– И что мне, по-вашему, с ними делать?
С грустным презрением, благородным движением руки он отстранил графиню от себя:
– Нет, ваше сиятельство, нет, я не возьму эти купюры. Их я возьму только вместе с другими. Я цельный человек, мне нужно все целиком. Когда вы сможете передать мне всю сумму?
– Сколько времени вы мне дадите? Неделю? – спросила графиня, все еще надеясь собрать деньги у знакомых.
– Графиня де Сен-При, неужели церковь ошиблась? Неделя? Я скажу вам только два слова: папа ожидает! – Он воздел руки к небу. – Что же это! Вы удостоены чрезвычайной чести, в ваших руках его спасение, а вы медлите! Страшитесь, графиня, страшитесь, как бы Господь наш в день вашего спасения не заставил несостоятельную душу вашу так же медлить и томиться у райских врат!
Он стал грозен и страшен, потом вдруг поднес к губам крестик на четках и забылся в краткой молитве.
– Но мне же нужно время написать в Париж? – в отчаянье простонала графиня.
– Пошлите телеграмму! Пусть ваш банкир перечислит шестьдесят тысяч в парижское отделение «Земельного кредита», а они телеграфом дадут своему отделению в По распоряжение выплатить вам означенную сумму. Пустяковое дело.
– У меня есть деньги на счету в По, – решилась она.
– В банке?
– Как раз в «Земельном кредите».
Тут аббат совершенно возмутился:
– О! Ваше сиятельство, что же вы так долго крутили, пока не сказали это мне? Так-то вы показываете ваше усердие? Что вы скажете, если теперь я вовсе откажусь от вашего содействия?
Он заходил по комнате, заложив руки за спину, словно заранее настроенный против всего, что может услышать:
– Это более, нежели теплохладность, – он пощелкал языком, показывая свое отвращение, – это почти служение двум господам…

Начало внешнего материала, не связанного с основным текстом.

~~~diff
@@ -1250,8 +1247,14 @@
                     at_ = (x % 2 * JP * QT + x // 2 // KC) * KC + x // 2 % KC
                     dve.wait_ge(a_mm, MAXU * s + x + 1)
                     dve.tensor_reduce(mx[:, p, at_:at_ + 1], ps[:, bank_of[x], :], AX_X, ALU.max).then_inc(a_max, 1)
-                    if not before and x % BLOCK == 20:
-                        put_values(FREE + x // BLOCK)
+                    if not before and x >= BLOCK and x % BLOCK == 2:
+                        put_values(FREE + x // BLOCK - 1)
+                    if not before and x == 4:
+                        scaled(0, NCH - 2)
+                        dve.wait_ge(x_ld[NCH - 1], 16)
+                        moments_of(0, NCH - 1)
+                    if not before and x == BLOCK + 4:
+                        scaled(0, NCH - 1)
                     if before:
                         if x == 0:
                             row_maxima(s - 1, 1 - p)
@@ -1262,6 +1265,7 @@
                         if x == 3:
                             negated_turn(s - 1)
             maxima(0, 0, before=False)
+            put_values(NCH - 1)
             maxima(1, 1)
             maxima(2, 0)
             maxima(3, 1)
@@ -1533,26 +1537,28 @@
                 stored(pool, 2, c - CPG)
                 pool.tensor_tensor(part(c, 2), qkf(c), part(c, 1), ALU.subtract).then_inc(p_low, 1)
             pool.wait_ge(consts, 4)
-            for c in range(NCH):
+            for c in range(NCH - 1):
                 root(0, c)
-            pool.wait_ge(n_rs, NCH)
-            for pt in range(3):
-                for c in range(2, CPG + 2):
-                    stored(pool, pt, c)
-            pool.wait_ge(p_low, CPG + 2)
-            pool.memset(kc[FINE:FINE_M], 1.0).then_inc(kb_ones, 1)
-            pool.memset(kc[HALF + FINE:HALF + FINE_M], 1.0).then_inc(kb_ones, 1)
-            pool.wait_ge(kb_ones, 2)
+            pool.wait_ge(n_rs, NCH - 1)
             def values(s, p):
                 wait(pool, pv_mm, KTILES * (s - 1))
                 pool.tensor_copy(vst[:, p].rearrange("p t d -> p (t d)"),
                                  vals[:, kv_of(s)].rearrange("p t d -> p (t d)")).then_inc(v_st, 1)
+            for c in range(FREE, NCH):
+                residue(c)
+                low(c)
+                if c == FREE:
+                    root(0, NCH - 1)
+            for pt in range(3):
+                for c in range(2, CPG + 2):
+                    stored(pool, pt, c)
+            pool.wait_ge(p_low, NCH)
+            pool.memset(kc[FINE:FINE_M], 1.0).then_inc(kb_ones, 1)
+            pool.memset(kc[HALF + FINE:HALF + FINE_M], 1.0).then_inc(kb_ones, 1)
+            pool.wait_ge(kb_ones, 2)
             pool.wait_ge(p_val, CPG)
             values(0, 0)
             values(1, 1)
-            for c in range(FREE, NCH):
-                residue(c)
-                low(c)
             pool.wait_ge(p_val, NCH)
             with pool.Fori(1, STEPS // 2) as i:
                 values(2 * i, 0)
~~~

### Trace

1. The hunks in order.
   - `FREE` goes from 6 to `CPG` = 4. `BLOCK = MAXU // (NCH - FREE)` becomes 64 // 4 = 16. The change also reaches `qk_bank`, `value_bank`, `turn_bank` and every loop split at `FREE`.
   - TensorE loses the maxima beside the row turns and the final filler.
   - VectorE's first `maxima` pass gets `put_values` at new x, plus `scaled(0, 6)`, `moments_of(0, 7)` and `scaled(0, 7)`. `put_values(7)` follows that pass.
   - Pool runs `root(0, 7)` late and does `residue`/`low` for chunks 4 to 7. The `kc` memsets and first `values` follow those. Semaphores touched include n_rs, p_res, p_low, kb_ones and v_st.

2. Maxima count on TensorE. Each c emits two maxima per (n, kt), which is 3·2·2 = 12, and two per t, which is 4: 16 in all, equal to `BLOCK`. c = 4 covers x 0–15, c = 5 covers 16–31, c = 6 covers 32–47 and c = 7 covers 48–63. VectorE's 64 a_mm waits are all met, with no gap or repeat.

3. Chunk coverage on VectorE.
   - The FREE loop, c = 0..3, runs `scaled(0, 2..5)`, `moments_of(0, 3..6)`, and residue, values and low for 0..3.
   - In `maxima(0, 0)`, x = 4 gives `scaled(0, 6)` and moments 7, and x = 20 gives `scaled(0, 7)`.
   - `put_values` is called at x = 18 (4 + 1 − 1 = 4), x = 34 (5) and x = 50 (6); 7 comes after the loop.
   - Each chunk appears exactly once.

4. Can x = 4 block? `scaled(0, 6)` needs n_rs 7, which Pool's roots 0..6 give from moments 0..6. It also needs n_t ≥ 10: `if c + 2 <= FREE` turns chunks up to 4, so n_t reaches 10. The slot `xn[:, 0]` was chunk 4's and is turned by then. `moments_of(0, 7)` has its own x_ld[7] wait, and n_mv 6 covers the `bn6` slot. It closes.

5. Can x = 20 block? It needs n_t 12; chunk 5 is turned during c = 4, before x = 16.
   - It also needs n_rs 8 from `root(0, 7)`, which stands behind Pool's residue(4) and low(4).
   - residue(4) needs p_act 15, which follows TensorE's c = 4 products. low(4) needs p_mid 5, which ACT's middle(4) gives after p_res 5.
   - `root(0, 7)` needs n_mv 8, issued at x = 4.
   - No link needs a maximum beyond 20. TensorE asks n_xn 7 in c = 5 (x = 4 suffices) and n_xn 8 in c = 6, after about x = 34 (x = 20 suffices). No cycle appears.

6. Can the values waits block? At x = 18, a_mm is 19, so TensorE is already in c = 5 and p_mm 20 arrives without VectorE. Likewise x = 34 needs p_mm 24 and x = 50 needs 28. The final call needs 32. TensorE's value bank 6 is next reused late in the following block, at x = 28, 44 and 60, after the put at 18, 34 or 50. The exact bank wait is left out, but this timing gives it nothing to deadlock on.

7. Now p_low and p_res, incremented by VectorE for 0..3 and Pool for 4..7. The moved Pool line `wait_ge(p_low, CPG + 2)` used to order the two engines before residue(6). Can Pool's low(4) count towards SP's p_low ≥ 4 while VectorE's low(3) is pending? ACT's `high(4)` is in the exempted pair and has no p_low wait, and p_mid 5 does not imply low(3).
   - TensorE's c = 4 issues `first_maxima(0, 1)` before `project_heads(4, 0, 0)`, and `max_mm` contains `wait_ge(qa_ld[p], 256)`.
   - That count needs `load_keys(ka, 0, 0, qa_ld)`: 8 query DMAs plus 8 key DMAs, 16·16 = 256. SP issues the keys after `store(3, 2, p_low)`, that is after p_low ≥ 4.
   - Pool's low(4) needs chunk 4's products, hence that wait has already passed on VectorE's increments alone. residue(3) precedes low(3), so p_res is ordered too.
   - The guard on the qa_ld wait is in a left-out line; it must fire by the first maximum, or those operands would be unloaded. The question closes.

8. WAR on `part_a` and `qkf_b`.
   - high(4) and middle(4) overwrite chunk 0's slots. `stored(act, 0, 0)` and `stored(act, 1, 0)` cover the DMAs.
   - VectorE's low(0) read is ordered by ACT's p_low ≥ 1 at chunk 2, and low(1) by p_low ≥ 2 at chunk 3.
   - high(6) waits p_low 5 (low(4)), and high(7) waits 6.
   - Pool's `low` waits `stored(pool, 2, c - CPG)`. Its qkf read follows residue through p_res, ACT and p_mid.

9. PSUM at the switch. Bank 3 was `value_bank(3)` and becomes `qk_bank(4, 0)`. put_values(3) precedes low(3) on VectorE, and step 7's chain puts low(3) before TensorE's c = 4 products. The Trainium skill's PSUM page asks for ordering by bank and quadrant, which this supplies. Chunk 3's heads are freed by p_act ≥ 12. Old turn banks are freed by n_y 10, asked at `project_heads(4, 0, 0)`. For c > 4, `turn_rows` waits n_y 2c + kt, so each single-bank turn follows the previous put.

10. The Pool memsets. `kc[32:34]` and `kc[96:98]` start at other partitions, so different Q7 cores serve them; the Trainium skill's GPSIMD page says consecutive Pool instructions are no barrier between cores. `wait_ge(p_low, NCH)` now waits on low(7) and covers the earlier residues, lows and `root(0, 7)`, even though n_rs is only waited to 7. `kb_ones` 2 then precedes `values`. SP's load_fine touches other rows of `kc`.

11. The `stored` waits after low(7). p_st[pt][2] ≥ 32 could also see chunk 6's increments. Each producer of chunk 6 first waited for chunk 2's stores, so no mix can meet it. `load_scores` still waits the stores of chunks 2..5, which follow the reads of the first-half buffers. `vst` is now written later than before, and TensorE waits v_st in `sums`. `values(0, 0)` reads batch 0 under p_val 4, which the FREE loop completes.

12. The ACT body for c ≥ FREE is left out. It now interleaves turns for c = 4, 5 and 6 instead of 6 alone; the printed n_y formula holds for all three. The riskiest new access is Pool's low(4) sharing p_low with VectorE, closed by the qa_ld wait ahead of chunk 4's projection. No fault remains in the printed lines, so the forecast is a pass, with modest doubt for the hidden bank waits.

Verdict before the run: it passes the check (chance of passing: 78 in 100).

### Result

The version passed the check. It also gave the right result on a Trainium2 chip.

– Господин аббат, умоляю вас…
Еще с минуту аббат ходил все так же насупленно и непреклонно. Наконец сказал:
– Вы, я знаю, знакомы с аббатом Буденом; сегодня я с ним как раз обедаю… – он вынул из кармана часы, – и уже опаздываю. Выпишите чек на его имя; он получит за меня эти шестьдесят тысяч и тут же мне передаст. Когда увидите его, скажите просто, что это вклад на поминальную часовню; он человек не болтливый, знает жизнь и допытываться ни до чего не станет. Ну! Чего вы еще ждете?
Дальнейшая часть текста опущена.